**RECORDS FOR THIS TASK**
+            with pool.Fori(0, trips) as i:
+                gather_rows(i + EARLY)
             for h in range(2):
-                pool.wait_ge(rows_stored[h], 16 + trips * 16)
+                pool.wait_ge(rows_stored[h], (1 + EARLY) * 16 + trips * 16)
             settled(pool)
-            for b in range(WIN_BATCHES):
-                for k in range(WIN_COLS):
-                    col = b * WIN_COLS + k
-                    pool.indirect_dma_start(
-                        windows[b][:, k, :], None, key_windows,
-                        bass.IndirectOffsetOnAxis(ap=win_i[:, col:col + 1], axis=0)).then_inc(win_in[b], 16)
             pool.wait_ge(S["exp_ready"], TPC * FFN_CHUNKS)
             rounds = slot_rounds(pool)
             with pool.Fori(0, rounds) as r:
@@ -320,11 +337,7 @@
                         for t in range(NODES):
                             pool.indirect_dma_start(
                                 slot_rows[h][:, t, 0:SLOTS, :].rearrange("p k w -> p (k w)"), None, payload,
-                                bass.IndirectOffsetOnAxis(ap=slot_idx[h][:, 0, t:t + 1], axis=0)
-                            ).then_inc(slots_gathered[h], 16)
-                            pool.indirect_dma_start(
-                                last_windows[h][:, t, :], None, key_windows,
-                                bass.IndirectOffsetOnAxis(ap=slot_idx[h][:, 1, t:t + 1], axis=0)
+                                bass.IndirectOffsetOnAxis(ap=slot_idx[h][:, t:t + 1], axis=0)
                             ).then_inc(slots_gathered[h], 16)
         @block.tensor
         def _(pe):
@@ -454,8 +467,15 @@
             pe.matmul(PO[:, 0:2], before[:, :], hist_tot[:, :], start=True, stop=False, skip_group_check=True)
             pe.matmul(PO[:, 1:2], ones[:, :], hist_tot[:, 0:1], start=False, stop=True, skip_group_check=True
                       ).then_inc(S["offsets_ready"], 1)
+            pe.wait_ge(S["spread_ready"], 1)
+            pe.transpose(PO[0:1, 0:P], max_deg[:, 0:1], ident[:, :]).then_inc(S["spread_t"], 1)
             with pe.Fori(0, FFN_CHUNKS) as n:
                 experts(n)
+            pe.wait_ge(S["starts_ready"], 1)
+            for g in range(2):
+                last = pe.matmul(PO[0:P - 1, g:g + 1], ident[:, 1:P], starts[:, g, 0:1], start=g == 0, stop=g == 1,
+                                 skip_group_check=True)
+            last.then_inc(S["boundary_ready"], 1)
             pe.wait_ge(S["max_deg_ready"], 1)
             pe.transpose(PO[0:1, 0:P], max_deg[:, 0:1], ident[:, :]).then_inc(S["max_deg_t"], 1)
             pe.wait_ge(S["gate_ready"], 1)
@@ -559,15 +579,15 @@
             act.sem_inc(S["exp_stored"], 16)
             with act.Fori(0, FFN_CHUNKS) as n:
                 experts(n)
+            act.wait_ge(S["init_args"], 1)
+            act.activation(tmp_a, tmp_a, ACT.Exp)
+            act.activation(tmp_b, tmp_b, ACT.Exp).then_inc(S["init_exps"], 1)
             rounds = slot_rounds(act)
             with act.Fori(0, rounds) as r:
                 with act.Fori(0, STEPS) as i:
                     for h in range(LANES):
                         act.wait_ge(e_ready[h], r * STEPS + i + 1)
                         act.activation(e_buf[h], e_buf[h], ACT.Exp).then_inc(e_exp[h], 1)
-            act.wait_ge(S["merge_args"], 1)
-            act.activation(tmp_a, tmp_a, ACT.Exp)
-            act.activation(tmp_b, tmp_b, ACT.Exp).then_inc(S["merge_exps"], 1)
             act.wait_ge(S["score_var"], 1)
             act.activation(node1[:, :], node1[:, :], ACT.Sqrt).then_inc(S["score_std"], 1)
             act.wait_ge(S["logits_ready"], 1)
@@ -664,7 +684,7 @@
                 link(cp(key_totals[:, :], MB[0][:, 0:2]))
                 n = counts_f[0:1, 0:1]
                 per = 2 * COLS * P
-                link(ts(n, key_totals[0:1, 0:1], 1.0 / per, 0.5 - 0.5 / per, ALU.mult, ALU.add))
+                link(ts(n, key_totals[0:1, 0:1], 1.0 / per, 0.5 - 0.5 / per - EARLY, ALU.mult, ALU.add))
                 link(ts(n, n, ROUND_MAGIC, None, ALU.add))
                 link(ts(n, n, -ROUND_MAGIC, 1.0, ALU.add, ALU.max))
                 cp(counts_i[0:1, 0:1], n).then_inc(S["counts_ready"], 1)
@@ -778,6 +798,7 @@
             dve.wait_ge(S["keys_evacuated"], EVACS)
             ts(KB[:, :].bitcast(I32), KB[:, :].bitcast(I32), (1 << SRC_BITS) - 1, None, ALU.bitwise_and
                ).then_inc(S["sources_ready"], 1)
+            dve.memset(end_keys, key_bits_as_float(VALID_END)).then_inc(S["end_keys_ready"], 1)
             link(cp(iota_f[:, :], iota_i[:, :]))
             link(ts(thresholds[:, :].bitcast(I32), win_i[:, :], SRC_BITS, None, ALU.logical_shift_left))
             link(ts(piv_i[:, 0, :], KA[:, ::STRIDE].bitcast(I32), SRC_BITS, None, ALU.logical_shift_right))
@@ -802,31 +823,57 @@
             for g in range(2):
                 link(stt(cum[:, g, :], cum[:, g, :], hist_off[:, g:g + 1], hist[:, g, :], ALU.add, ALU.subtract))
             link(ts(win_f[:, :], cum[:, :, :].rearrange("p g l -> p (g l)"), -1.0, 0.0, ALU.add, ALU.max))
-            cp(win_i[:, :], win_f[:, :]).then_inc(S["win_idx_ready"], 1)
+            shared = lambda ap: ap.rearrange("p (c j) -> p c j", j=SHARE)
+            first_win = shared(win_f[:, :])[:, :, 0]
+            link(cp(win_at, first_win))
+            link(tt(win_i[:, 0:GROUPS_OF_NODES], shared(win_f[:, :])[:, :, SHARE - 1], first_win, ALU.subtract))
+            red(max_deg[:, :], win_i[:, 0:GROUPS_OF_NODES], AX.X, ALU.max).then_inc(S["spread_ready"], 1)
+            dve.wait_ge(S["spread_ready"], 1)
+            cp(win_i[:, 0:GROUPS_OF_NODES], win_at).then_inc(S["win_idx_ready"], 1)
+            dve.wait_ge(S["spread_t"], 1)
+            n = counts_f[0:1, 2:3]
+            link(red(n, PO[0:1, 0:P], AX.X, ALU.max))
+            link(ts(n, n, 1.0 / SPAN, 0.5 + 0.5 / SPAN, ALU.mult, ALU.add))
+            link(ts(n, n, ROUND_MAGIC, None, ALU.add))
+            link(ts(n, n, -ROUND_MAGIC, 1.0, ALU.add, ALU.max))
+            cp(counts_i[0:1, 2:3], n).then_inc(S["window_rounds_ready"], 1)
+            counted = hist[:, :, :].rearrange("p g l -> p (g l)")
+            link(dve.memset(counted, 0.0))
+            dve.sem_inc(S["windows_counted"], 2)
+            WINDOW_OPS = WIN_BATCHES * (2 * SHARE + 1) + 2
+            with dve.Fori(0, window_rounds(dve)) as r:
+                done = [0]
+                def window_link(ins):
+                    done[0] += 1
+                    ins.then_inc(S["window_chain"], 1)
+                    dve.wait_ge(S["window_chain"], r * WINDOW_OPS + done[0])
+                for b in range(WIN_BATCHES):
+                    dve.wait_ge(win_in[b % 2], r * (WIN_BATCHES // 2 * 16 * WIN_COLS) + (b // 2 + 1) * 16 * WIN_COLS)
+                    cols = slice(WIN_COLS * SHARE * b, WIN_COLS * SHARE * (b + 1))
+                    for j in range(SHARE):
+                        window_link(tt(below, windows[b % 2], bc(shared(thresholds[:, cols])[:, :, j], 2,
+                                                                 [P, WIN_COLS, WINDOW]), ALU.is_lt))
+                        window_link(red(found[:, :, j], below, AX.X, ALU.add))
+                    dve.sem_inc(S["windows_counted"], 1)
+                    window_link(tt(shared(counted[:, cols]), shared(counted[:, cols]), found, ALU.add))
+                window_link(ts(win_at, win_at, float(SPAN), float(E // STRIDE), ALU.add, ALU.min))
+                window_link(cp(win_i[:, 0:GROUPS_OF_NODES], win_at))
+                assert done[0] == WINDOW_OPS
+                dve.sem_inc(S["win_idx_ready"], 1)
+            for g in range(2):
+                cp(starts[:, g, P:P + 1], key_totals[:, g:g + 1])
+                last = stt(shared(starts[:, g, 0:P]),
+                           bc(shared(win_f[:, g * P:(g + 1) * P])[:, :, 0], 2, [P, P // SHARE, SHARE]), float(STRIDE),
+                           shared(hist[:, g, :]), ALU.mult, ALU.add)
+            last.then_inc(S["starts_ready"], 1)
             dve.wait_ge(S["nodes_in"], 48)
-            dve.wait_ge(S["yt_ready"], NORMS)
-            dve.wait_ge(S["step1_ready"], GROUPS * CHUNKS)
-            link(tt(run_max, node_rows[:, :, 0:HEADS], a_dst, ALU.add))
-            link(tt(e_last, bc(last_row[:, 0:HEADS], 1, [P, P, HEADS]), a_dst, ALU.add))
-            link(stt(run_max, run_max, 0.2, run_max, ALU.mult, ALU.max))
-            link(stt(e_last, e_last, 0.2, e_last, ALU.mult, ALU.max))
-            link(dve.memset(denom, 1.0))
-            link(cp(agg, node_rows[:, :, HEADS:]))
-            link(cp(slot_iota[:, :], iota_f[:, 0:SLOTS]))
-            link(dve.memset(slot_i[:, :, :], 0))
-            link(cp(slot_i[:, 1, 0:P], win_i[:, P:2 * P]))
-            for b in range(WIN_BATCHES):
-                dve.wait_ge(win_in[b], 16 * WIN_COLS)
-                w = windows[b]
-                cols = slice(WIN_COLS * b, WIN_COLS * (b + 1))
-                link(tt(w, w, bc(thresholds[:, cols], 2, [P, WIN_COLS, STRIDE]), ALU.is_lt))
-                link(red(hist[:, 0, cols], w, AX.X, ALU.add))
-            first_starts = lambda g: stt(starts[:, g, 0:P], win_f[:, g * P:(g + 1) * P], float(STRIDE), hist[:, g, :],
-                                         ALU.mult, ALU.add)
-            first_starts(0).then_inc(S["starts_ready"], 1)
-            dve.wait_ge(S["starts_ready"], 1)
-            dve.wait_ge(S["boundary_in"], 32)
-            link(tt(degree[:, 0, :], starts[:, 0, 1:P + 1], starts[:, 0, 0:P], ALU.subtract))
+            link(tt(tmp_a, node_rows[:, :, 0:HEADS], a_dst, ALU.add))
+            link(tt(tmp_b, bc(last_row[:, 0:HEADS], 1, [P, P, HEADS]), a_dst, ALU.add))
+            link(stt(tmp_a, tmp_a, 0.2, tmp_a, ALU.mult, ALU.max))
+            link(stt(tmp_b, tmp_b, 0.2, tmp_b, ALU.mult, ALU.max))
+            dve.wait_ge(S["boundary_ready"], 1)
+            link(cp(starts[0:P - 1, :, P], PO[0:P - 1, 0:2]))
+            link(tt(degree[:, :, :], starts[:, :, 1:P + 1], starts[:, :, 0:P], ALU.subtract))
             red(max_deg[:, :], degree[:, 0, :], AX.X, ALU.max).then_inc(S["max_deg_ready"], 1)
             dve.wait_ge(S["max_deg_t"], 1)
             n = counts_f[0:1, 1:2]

**THE TASK**
Give the number of lines in the entries that include the string "STEPS", and nothing else.

**ANSWER BOX**
2